● Work instructions: Look through the data below and extract, unchanged, the lines from the one that contains "## The reference" to the one that contains "m = jnp.mean(x, axis=axis, keepdims=True)", both included.

● Excerpted records:
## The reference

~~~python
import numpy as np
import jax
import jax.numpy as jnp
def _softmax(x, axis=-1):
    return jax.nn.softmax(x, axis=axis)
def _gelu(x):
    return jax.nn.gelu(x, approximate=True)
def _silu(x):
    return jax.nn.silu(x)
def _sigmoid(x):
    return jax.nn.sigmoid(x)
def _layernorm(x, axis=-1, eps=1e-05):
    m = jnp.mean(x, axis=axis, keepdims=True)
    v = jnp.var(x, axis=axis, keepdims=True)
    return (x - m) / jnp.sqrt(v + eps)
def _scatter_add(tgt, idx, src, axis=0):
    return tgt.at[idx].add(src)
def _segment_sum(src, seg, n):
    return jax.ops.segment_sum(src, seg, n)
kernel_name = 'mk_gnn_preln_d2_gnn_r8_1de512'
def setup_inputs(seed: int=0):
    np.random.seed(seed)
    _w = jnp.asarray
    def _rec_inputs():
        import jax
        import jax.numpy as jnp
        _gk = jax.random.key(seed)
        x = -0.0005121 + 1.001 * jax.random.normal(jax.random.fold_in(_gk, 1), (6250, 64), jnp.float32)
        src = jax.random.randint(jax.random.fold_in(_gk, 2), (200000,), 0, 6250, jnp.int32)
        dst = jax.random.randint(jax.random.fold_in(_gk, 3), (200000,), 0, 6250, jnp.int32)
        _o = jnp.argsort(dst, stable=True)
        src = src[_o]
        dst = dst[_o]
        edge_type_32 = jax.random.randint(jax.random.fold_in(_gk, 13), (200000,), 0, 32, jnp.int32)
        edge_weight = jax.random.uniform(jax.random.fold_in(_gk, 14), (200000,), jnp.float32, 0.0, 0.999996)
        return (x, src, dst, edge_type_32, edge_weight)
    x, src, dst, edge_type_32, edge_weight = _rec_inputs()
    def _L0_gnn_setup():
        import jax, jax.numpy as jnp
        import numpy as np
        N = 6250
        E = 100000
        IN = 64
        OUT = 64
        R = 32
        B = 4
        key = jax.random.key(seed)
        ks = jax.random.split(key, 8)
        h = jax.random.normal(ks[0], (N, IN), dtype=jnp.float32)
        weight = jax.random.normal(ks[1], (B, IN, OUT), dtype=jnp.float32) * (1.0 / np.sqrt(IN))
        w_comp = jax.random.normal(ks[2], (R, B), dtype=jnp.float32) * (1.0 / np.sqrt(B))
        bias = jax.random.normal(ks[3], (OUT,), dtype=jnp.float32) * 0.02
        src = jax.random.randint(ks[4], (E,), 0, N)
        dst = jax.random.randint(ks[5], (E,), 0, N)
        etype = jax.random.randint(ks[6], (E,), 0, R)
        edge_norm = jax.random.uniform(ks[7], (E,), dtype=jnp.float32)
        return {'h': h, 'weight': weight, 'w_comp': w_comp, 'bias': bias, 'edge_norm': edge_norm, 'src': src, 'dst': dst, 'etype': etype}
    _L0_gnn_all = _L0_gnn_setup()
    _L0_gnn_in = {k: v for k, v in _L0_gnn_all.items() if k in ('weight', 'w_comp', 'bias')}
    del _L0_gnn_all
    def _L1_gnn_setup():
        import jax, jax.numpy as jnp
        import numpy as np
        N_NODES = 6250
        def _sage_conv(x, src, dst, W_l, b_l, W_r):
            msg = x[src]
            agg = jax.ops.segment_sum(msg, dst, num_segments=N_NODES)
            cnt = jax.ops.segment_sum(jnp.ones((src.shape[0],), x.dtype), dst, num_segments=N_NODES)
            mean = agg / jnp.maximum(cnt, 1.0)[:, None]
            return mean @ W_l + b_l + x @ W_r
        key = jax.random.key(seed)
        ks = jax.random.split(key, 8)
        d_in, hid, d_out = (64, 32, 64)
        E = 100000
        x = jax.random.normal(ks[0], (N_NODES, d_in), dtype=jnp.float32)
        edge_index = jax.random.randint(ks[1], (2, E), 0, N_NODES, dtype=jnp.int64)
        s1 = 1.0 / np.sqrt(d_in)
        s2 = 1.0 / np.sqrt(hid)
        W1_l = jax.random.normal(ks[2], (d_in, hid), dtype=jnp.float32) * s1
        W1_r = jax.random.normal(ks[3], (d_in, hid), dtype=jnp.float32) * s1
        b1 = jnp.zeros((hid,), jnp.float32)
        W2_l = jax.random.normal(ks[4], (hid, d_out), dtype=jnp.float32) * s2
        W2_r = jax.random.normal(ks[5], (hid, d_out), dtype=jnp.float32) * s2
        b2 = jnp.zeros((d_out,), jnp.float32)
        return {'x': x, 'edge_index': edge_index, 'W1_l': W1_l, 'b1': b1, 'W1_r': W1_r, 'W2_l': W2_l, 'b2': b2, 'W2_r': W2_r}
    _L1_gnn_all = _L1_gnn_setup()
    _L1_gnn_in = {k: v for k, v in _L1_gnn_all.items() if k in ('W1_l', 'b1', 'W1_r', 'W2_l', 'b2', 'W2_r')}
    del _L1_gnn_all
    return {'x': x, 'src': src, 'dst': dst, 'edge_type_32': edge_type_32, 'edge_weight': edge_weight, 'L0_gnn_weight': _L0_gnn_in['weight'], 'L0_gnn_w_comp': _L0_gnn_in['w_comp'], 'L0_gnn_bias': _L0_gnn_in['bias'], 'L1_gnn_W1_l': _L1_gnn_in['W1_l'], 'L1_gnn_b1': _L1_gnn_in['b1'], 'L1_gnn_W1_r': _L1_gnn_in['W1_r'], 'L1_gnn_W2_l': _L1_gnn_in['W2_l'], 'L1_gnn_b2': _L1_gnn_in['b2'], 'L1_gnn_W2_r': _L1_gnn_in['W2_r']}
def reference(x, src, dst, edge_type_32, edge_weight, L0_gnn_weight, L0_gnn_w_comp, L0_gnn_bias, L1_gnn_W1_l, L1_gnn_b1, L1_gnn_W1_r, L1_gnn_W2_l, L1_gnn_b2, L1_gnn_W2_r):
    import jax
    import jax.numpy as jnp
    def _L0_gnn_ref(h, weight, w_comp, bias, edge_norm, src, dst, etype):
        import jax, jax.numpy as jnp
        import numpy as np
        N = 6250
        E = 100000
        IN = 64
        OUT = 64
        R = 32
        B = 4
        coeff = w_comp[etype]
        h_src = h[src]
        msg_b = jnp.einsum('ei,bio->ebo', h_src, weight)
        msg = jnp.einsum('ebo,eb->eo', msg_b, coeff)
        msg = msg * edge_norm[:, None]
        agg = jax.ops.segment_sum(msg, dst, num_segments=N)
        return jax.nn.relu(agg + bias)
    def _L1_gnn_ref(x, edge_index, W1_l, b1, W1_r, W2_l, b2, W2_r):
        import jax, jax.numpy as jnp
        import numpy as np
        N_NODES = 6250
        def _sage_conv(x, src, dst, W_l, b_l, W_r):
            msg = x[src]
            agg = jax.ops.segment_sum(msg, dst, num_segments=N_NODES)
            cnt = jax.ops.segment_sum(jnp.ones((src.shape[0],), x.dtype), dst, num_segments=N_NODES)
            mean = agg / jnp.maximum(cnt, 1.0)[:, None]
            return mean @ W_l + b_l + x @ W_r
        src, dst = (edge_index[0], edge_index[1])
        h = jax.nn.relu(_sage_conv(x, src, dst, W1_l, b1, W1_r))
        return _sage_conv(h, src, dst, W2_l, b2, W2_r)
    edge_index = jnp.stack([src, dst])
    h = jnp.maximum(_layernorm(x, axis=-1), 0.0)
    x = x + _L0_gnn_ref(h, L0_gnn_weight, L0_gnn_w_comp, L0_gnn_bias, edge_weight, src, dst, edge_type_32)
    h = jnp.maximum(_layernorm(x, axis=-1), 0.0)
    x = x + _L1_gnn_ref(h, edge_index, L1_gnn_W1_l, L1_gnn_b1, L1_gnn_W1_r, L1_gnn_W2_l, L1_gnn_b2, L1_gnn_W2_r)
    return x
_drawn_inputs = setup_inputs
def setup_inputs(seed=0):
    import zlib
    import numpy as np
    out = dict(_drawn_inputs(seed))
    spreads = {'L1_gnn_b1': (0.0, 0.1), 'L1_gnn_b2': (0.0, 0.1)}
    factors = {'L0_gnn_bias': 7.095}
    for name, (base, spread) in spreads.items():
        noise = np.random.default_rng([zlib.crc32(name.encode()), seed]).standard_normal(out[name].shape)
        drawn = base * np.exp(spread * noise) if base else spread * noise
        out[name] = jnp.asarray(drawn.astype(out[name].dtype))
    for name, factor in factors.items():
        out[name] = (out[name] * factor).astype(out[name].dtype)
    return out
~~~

--

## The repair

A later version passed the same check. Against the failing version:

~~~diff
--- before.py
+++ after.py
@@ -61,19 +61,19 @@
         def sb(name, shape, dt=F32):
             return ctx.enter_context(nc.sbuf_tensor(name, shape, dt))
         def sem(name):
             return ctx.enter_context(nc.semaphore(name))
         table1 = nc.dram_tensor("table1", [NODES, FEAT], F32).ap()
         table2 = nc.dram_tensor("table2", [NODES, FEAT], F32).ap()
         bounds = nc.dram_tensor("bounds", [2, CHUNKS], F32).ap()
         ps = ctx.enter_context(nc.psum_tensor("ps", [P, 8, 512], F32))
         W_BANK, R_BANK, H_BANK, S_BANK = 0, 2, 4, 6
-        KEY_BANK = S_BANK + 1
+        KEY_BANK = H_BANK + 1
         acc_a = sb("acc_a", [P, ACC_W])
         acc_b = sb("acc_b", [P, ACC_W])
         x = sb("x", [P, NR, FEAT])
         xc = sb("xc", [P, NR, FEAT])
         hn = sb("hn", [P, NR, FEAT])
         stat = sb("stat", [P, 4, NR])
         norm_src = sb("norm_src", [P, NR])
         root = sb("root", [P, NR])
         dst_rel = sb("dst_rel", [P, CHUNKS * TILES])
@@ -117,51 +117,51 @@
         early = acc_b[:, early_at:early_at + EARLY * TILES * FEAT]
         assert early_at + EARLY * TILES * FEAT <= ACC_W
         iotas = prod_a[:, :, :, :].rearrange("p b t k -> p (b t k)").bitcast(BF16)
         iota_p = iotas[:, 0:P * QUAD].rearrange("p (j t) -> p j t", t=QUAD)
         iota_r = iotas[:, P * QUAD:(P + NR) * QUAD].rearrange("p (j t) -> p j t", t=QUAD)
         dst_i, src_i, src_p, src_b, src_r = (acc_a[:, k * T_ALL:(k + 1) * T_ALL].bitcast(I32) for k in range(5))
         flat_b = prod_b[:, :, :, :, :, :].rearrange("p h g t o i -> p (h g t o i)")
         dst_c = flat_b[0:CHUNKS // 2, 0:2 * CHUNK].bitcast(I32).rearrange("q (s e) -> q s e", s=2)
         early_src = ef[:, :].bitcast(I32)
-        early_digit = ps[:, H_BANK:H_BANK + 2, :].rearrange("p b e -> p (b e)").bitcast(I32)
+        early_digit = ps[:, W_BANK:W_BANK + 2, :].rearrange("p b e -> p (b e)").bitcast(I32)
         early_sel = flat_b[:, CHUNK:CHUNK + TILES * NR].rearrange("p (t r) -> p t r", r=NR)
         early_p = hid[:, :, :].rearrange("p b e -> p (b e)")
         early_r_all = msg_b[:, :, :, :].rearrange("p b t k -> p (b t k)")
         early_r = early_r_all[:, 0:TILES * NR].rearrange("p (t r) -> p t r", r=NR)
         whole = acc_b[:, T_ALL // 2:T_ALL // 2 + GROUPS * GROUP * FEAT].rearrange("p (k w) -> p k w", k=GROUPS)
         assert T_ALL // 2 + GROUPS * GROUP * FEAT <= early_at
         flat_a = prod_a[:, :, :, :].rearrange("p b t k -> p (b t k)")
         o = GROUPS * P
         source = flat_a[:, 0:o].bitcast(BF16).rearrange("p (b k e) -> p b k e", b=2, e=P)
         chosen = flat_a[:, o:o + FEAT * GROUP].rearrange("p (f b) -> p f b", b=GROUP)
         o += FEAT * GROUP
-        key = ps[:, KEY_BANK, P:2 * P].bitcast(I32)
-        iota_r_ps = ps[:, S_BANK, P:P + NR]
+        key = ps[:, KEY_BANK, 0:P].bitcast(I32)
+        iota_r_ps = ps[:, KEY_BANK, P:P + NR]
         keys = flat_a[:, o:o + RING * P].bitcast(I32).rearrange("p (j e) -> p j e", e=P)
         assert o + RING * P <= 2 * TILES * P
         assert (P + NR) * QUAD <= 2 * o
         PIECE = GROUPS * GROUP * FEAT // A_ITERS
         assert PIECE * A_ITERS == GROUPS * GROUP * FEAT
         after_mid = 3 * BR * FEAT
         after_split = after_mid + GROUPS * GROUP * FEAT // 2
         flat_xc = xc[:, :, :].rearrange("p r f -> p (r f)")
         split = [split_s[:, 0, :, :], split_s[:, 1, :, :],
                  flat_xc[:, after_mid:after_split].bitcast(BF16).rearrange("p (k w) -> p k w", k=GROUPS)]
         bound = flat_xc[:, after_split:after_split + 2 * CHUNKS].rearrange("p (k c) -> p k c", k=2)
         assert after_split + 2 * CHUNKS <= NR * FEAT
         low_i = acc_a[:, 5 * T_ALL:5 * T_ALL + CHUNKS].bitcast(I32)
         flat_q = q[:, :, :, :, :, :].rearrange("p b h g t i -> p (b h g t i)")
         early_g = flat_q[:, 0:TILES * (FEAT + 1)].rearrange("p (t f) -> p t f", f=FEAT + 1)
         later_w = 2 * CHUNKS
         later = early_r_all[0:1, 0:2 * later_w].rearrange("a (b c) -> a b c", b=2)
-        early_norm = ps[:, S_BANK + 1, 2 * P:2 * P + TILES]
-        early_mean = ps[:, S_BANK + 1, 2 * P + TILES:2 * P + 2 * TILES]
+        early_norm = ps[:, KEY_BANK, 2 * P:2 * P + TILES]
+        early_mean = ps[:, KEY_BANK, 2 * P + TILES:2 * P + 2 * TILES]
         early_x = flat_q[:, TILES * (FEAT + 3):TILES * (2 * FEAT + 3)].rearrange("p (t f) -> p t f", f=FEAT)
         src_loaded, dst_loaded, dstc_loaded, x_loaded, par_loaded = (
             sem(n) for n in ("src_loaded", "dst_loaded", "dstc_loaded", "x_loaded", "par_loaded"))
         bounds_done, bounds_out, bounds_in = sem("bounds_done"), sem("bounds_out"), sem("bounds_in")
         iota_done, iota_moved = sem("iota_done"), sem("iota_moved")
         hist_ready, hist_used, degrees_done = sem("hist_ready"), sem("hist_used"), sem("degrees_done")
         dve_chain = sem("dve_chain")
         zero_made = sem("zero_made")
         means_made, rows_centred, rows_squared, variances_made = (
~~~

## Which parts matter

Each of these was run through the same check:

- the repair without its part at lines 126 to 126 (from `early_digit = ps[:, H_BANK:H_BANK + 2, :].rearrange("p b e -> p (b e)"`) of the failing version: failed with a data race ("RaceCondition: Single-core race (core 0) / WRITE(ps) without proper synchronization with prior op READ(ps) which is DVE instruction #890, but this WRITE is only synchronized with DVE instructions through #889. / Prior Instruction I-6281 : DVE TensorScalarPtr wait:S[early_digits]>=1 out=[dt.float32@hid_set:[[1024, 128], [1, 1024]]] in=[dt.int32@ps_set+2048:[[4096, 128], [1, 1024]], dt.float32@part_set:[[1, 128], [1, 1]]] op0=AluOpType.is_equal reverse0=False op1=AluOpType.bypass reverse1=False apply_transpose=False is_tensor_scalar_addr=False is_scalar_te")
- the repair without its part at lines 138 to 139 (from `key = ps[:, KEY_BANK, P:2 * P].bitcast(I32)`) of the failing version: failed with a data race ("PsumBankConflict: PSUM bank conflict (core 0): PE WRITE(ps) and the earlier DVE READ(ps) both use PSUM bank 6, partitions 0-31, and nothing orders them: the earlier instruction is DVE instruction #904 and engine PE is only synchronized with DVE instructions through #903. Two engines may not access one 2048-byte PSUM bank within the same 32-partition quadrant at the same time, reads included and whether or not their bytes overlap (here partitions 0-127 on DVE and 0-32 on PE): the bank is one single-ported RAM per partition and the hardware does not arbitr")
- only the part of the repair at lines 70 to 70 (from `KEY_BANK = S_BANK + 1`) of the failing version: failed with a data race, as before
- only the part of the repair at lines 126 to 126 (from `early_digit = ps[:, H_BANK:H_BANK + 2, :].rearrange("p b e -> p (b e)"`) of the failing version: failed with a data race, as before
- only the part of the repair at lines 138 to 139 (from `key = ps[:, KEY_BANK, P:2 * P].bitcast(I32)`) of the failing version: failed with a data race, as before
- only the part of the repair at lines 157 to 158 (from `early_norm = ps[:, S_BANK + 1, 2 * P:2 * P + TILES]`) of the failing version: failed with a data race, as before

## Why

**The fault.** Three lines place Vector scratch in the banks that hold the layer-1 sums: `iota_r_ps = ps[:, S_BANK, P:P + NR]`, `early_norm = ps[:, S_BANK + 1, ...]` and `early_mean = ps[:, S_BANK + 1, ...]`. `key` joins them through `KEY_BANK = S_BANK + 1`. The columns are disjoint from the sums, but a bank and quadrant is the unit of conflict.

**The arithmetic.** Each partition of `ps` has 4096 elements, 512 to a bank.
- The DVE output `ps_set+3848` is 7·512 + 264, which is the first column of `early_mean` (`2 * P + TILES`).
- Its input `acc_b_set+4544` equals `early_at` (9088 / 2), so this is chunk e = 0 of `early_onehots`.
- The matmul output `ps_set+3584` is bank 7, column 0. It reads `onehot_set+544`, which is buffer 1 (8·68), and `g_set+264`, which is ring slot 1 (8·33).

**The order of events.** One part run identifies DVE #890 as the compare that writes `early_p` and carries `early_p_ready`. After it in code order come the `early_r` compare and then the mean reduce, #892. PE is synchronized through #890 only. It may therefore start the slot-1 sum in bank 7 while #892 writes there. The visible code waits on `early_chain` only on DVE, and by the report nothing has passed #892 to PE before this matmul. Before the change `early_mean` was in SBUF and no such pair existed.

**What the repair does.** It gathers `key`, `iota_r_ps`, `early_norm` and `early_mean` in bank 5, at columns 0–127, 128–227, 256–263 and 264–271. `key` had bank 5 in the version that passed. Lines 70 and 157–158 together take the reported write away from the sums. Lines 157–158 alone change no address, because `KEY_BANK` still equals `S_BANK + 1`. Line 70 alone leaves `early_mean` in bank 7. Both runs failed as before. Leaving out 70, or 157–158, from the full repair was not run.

● Solved problem:
## The reference

~~~python
import numpy as np
import jax
import jax.numpy as jnp
def _softmax(x, axis=-1):
    return jax.nn.softmax(x, axis=axis)
def _gelu(x):
    return jax.nn.gelu(x, approximate=True)
def _silu(x):
    return jax.nn.silu(x)
def _sigmoid(x):
    return jax.nn.sigmoid(x)
def _layernorm(x, axis=-1, eps=1e-05):
    m = jnp.mean(x, axis=axis, keepdims=True)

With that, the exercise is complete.